Mas será que todo termo evolucionista “seleção” está tão isento de vontade própria assim? Mas é claro que não! E foi o próprio Darwin quem matou a charada descobrindo a Seleção Sexual. Ao contrário do sentido totalmente casual e mecânico do “seleção” da Seleção Natural, a Seleção Sexual envolve sim uma vontade direcional. Mas não uma vontade direcional divina, uma vontade literalmente animal. Essa vontade intencional própria é uma das maiores pressões seletivas na evolução dos animais, pois são as mentes dos próprio animais que exercem pressão evolutiva em outros animais.
As mentes, enquanto funcionamento do sistema nervoso, são tão materiais quanto o funcionamento do liquidificador. O interessante é que um simples processo mecânico não-intencional pôde originar aparatos complexos e intencionais como as mentes animais (que maravilha de idéia perigosa). E são as escolhas por livre e espontânea vontade dessas mentes que são o obvio sujeito oculto por trás da frase de funk.
Agora que percebemos que o “eu” oculto no “Vou te dar muita pressão” não é divino, mas sexual olhamos com outros olhos o óbvio sentido sexual da letra. Além disso, as pressões seletivas intencionais não estão só restritas às escolhas que os animais fazem intra-especificamente como na seleção sexual, pois até quando se relacionam com outras espécies sejam animais ou plantas estão “dando muita pressão” também. Mas, é claro que as forças são maiores na difícil vida intra-específica grandemente abarcada pela Seleção Sexual.
Chegado o estranhamento, vamos aos indícios. Se existe uma diferença qualitativa da pressão metaforicamente seletiva da Seleção Natural para a pressão literalmente seletiva da Seleção Sexual esperaríamos encontrar adaptações mais refinadas, complexas e mais bem esculpidas fruto das pressões intencionais.

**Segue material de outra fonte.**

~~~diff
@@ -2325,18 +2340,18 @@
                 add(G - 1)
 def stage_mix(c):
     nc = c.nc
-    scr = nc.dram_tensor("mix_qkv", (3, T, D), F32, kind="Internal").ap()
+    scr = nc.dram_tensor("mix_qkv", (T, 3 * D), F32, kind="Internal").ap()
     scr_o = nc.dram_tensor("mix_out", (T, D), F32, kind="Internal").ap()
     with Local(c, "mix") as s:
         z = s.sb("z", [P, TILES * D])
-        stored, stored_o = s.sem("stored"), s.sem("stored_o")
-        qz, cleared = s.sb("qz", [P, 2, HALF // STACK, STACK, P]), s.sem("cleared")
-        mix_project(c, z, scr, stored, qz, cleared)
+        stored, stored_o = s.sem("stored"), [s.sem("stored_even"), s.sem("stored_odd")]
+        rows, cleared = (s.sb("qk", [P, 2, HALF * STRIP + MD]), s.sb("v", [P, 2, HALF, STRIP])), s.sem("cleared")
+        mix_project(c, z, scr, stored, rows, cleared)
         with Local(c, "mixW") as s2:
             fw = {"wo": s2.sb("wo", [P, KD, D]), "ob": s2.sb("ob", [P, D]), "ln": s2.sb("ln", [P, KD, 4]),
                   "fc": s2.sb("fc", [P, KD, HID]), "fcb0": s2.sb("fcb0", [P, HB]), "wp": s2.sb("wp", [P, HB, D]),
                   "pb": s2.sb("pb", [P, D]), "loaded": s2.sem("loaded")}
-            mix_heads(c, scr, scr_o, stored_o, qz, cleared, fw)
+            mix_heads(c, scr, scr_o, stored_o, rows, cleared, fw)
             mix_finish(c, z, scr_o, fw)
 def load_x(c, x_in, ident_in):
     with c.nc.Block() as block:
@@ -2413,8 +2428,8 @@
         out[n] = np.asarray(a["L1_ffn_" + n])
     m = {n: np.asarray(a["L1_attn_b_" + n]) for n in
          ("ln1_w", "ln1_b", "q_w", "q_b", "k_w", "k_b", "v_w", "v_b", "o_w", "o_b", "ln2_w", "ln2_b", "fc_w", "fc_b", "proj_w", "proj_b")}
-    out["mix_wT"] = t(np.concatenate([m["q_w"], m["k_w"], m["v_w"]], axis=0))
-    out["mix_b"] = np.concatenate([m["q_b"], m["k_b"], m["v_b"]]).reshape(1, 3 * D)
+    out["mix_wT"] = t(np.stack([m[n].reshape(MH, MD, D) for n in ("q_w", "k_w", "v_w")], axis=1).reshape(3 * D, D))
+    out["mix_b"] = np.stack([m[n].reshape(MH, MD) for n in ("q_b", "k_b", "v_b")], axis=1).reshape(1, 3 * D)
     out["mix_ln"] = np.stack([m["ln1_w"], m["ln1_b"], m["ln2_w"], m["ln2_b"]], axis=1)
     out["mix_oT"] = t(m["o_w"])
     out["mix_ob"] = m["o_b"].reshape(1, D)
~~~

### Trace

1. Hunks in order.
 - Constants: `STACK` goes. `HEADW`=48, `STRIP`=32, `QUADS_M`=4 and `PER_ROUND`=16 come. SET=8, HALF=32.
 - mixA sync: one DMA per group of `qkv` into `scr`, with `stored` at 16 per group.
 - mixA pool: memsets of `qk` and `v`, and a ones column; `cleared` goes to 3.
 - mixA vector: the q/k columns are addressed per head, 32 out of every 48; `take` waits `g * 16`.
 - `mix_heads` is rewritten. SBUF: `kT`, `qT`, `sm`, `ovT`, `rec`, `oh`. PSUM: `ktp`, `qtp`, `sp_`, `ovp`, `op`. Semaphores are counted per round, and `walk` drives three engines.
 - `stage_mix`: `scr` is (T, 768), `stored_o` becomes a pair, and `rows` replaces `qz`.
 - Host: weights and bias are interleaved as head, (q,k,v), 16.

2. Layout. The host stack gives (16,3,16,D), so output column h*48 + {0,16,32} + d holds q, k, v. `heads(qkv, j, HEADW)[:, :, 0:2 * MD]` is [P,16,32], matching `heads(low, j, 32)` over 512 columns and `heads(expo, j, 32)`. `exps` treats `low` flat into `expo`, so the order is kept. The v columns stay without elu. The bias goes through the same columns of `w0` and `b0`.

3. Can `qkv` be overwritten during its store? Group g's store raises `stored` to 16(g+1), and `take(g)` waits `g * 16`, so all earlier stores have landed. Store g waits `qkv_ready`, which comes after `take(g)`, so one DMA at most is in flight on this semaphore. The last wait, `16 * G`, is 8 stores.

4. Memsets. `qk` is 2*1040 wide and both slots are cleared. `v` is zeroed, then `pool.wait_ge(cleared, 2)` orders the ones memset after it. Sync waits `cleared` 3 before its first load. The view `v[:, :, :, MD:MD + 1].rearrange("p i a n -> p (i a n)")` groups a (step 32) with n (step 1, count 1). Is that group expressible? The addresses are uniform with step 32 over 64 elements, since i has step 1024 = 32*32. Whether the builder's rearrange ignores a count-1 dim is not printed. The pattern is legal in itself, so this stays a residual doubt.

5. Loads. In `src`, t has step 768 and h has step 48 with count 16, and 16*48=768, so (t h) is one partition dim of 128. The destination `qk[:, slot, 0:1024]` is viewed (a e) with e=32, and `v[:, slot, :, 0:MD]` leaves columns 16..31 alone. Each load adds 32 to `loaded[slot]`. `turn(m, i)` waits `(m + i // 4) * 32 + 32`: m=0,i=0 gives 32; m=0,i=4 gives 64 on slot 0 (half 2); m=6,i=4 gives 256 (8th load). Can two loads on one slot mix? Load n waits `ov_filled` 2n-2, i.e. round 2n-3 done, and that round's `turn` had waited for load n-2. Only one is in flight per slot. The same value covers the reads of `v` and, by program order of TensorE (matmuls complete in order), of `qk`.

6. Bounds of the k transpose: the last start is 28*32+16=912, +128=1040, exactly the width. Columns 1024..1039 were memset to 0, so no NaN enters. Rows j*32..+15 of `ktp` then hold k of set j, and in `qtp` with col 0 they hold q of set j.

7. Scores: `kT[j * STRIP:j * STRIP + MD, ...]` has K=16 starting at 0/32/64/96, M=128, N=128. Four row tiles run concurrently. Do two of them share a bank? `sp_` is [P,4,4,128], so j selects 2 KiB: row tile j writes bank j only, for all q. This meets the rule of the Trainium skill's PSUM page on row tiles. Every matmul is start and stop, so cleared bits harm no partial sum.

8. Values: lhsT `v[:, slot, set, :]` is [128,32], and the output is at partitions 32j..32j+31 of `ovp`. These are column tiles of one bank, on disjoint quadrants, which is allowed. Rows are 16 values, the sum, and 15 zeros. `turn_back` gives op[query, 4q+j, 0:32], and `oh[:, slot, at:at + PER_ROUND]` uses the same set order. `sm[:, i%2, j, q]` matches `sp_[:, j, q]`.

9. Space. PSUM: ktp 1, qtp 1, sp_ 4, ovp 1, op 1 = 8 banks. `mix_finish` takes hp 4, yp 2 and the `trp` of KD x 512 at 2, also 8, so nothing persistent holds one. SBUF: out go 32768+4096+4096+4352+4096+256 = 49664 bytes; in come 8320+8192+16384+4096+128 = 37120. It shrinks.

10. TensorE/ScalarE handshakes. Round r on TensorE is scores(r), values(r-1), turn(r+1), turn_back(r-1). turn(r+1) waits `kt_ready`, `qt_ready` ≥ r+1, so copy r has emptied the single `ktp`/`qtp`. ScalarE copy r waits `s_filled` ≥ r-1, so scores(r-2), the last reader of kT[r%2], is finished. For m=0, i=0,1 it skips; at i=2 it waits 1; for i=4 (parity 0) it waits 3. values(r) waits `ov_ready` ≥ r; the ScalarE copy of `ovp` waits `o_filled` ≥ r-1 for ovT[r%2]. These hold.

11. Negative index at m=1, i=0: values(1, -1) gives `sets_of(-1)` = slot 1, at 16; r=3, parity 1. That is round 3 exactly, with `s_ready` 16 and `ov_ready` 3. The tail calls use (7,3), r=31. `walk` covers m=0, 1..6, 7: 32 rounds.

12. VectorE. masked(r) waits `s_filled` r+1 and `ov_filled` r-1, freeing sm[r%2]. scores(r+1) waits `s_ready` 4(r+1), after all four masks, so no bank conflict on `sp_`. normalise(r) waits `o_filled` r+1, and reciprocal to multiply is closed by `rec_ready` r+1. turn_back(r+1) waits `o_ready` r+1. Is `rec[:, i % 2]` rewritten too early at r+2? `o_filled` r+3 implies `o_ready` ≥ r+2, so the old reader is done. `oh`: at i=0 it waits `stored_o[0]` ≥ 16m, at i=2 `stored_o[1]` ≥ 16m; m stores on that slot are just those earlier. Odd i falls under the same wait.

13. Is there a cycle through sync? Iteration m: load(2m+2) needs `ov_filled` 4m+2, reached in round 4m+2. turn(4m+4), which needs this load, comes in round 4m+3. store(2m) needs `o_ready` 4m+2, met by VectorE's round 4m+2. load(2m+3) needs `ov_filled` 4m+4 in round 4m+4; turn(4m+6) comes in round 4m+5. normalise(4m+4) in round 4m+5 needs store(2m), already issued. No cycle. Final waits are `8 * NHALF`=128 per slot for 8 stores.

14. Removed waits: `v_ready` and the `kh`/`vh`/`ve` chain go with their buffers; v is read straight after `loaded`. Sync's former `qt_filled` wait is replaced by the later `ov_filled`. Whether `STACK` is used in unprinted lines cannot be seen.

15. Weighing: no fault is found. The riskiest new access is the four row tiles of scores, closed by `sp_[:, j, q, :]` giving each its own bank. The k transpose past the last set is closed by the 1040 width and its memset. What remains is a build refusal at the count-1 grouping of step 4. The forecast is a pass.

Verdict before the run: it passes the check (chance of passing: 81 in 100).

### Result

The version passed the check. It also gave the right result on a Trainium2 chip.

Aqui veremos um vídeo sobre como a paisagem passiva das florestas pressionou o canto das aves florestais para sons mais simples, com notas longas bem demarcadas e com menos variação de notas – características sonoras que escapam às barreiras refletoras de sons das folhas. Veremos também como a pressão seletiva é diferente no alto na floresta do chão dela. Em quanto que neste vídeo veremos como a paisagem psicológica intencionalmente ativa das aves moldou as mais requintadas cores e exibições de corte.
Depois desse texto você nunca mais ouvirá o Bonde do Tigrão do mesmo jeito. Porque o simples ato de escolher ouvir sempre ou nunca mais ouvir essa música já é “dar muita pressão” literalmente.
Referência
Carvalho, E. M. M. (Org.) (1986). O Pensamento Vivo de Darwin. São Paulo: Martin Claret.
Dennett, D. (1995). A perigosa Idéia de Darwin. Rio de Janeiro: Rocco.